I believe it's time to write an addendum to the "Reparative Therapy" post. Since it ends with the sentence "It worked."....well...you get the idea. I can't just leave that there after what's occurred.

This entire experience has given me a fuller understanding of many of the points my friends David, Timothy, and Peterson have made to me over the past year or so. And never, ever have any of our discussions, by email or phone, been anything but cordial and even enjoyable. They have all proven themselves to be real friends to me and hopefully me to them. Their big beef (or I think the biggest, if I'm not mistaken, closely followed by the political activism of groups like Exodus) is that orientation doesn't really change. I've never disagreed with my gay friends (and, as a further point of reference these three guys are openly Christian gay friends) about the fact that same sex attractions aren't likely to completely disappear. To me, it's like that scientific thing where you could keep splitting an atom infinitesimally and you're still going to end up with an itsy bitsy split atom.

Furthermore, when I said at the end of the Reparative Therapy post, that "it worked", I believe I can actually stand by that statement. At that time, it was working. As long as he (i hate to mention his name just because i'm afraid it makes him uncomfortable to keep talking about him and i'm trying to be sensitive to him) who will not be named was doing the things that guys do when they are in reparative therapy....our sex life was really awesome. It was. And I'm pretty certain he enjoyed it as well. Now, (my transparency is kicking in here big time) I can't tell you without a doubt that he wasn't secretly thinking of men or whatever he needed to think of during the time it was so great. But, nevertheless, it was. Call me crazy, but, it was really good to the point that I didn't care what he was thinking of. (sometimes i hate myself for being so transparent)
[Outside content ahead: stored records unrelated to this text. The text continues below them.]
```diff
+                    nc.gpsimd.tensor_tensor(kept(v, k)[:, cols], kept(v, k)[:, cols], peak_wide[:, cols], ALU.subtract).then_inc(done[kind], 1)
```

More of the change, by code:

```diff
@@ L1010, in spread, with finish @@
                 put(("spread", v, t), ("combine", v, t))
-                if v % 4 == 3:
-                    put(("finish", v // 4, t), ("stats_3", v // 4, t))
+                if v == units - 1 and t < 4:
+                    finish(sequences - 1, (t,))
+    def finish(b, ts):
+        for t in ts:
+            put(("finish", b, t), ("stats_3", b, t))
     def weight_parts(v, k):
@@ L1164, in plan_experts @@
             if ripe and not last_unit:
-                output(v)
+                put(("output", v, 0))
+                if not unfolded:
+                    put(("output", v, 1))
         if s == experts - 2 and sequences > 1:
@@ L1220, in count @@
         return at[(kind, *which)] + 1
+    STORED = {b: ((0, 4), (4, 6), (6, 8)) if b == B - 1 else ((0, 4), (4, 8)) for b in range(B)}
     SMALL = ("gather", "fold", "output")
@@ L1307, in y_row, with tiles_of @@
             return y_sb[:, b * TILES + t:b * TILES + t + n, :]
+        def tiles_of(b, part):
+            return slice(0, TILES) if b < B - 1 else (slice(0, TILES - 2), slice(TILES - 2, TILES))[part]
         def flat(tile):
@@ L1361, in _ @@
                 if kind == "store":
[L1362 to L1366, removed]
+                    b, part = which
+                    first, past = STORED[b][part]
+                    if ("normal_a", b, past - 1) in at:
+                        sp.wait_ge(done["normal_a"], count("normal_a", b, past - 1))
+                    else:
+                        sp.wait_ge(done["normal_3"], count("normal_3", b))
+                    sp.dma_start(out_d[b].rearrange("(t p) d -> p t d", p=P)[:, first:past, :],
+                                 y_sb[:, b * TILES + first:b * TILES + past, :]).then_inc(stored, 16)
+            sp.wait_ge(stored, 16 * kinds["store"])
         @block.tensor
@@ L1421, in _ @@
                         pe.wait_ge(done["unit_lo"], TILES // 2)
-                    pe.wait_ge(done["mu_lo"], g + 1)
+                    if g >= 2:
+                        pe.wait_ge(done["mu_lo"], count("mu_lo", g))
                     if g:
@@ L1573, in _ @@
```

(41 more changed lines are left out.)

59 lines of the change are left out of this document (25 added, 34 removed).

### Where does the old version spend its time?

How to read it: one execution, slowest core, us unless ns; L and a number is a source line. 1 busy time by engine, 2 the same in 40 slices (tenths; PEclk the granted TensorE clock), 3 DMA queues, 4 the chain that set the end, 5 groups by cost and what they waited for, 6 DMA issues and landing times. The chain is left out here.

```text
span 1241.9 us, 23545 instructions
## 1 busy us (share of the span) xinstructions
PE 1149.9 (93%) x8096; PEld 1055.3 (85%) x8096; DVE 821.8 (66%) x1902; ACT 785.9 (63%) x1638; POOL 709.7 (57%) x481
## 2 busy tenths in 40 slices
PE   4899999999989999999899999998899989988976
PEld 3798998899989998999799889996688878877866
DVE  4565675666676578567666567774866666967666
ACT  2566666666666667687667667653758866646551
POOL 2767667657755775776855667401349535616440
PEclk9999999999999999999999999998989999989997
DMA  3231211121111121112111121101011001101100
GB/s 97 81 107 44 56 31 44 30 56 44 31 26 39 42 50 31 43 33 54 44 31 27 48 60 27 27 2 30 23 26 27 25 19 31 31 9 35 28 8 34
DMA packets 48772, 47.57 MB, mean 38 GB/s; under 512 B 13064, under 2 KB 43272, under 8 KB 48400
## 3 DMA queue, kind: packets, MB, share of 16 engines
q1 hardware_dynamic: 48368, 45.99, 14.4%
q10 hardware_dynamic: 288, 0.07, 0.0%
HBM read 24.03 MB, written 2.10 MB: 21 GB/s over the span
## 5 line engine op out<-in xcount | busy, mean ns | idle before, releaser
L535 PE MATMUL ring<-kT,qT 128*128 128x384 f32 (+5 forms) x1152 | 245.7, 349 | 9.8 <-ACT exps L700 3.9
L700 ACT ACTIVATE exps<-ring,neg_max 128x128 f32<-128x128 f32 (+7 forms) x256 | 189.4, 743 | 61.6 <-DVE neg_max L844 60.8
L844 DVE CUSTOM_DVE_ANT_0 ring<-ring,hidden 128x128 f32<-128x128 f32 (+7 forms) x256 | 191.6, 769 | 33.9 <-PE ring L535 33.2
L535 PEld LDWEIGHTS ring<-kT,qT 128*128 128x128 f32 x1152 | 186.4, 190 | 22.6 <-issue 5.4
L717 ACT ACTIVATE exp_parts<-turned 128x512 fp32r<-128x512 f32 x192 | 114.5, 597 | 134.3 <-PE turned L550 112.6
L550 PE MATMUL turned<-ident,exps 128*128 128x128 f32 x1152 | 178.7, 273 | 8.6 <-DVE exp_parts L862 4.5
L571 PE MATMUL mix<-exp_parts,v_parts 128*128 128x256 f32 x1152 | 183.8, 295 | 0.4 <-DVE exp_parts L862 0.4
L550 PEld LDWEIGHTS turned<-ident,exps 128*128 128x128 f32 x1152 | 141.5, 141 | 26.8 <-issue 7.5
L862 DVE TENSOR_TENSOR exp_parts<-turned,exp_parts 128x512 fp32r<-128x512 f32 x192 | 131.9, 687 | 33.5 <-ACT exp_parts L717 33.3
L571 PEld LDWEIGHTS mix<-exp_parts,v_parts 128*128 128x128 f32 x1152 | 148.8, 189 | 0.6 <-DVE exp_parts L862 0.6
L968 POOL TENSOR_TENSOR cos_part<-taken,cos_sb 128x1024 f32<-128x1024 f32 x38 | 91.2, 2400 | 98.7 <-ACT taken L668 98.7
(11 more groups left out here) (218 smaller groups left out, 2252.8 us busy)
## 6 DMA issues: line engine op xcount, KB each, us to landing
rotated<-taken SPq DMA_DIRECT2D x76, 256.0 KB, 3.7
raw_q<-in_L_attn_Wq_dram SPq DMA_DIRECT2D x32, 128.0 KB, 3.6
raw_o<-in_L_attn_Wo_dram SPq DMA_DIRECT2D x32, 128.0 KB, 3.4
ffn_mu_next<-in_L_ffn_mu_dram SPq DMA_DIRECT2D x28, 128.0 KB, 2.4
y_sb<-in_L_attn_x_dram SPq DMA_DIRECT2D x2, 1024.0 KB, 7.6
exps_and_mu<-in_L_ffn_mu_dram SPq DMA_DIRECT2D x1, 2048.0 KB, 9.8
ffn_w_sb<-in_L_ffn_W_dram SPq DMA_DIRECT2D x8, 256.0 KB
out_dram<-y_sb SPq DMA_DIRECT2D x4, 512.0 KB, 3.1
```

So, yeah, reparative therapy, done well, can work. Can it change people from gay to straight? Not so much. Can it provide hope, help, and healing (don't freak out on me for using that word) to a marriage....ABSOLUTELY. Can one person walk away from the whole thing and decide to be gay again. You bet.

Now, there may be those who have experienced complete and total freedom from unwanted attractions. I think that is incredible. I wish that would have been how our story played out. But it didn't.

And it's okay.

My biggest problem with he who will not be named has never been that he is gay or same sex attracted or whatever you want to call it. But, this blog has never been a forum for me to b*#ch about he who will not be named and I'm not about to start now. Well, I think I did do that just that once when it was 500 degrees and he needed to put the air conditioners in....but that sounds way more like something a straight guy would do, doesn't it??? haha!! :)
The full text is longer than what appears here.